• Provided data:
_____

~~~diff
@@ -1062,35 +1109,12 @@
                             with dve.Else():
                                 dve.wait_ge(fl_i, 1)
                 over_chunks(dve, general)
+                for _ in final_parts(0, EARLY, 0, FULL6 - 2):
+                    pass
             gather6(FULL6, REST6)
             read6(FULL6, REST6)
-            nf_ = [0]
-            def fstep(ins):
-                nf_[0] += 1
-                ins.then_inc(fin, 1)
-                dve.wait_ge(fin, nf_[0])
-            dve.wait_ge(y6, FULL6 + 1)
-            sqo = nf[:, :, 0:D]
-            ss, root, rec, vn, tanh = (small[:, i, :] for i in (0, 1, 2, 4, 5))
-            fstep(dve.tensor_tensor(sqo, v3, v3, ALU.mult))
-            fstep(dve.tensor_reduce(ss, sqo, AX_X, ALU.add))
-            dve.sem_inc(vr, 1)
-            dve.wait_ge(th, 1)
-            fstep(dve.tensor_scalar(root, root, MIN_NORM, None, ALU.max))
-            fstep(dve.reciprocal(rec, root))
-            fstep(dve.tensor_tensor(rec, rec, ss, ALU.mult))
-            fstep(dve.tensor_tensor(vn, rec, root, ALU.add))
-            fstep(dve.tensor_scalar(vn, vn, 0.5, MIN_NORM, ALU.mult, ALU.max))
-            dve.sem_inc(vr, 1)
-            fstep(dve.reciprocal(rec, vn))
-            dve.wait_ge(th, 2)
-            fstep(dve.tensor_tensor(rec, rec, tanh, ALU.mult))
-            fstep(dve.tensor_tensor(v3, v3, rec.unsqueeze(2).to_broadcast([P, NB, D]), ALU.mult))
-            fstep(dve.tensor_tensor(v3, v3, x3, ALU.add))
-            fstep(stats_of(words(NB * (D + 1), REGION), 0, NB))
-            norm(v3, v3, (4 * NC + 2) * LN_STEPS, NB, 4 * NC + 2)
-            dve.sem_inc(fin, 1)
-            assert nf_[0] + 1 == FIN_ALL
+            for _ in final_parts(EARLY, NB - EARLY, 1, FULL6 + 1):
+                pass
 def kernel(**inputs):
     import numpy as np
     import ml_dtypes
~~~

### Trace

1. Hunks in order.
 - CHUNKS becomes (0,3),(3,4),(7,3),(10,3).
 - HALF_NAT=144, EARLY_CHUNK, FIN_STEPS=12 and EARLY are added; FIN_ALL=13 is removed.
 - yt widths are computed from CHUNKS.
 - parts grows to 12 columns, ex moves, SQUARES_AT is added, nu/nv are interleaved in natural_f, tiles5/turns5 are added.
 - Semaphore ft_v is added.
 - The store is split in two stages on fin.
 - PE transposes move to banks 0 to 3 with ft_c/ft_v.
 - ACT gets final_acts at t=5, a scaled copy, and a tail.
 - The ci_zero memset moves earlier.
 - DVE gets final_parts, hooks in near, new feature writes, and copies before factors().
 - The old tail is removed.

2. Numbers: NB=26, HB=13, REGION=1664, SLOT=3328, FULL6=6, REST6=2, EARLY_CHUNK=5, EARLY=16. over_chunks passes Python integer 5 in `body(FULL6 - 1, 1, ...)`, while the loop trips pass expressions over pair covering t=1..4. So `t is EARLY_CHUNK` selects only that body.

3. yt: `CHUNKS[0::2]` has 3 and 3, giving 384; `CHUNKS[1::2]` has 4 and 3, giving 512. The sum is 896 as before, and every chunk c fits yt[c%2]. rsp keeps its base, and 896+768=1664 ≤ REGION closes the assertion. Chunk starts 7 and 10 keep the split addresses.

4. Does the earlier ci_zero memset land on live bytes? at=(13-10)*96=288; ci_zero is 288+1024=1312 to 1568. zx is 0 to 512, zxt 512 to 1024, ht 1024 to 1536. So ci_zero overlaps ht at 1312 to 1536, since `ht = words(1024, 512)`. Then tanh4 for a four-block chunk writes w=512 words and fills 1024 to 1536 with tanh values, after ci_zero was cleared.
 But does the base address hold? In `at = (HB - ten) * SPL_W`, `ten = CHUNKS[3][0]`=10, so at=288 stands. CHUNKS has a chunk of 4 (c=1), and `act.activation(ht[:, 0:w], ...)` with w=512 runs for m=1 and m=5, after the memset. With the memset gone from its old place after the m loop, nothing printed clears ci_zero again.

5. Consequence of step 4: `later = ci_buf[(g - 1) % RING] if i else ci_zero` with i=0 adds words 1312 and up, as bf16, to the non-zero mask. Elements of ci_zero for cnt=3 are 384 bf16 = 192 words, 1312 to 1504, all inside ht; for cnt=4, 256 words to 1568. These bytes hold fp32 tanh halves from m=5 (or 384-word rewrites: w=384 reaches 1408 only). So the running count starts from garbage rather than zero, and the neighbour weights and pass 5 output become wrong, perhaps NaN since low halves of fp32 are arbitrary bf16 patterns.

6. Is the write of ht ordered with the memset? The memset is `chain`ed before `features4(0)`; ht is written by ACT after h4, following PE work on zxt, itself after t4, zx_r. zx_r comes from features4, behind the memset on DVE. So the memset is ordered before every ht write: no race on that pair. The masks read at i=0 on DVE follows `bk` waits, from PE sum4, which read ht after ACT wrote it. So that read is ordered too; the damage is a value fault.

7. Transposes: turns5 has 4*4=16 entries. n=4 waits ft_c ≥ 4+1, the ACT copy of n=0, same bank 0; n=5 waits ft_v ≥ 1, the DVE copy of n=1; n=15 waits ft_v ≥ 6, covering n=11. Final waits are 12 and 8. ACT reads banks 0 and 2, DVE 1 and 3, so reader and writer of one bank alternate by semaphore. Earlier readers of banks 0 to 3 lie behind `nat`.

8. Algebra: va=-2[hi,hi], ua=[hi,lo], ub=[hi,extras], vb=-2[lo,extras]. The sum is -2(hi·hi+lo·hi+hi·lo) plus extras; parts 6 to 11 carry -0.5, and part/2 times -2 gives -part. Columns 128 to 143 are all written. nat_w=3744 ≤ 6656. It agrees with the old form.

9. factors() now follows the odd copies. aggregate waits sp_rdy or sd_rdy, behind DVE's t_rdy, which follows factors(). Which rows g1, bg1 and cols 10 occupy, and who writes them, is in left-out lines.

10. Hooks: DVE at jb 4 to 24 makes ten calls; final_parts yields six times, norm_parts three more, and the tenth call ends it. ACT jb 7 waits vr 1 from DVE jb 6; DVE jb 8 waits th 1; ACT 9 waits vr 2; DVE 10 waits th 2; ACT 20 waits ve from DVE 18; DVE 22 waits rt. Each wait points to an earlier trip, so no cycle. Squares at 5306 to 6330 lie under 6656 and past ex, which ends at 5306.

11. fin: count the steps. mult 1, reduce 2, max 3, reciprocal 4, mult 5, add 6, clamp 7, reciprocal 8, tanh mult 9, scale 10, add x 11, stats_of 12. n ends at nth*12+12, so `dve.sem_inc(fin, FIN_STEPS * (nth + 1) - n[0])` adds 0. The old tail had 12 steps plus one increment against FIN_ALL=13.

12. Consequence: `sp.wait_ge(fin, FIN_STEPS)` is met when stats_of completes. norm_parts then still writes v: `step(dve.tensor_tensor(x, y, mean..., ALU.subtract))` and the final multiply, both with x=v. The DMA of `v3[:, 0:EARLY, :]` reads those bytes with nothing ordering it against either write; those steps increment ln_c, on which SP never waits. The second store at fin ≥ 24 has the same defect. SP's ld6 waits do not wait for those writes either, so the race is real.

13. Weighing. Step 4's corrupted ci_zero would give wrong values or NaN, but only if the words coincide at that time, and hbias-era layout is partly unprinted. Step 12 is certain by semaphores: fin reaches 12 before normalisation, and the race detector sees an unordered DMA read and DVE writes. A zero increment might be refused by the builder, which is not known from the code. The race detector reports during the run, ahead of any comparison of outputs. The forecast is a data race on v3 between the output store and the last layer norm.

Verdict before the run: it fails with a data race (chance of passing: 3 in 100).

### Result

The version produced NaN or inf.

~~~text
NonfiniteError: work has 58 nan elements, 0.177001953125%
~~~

_____

• Exercise brief: Go through the records above and copy every line holding the word "gets".

• Task output:
 - ACT gets final_acts at t=5, a scaled copy, and a tail.
 - DVE gets final_parts, hooks in near, new feature writes, and copies before factors().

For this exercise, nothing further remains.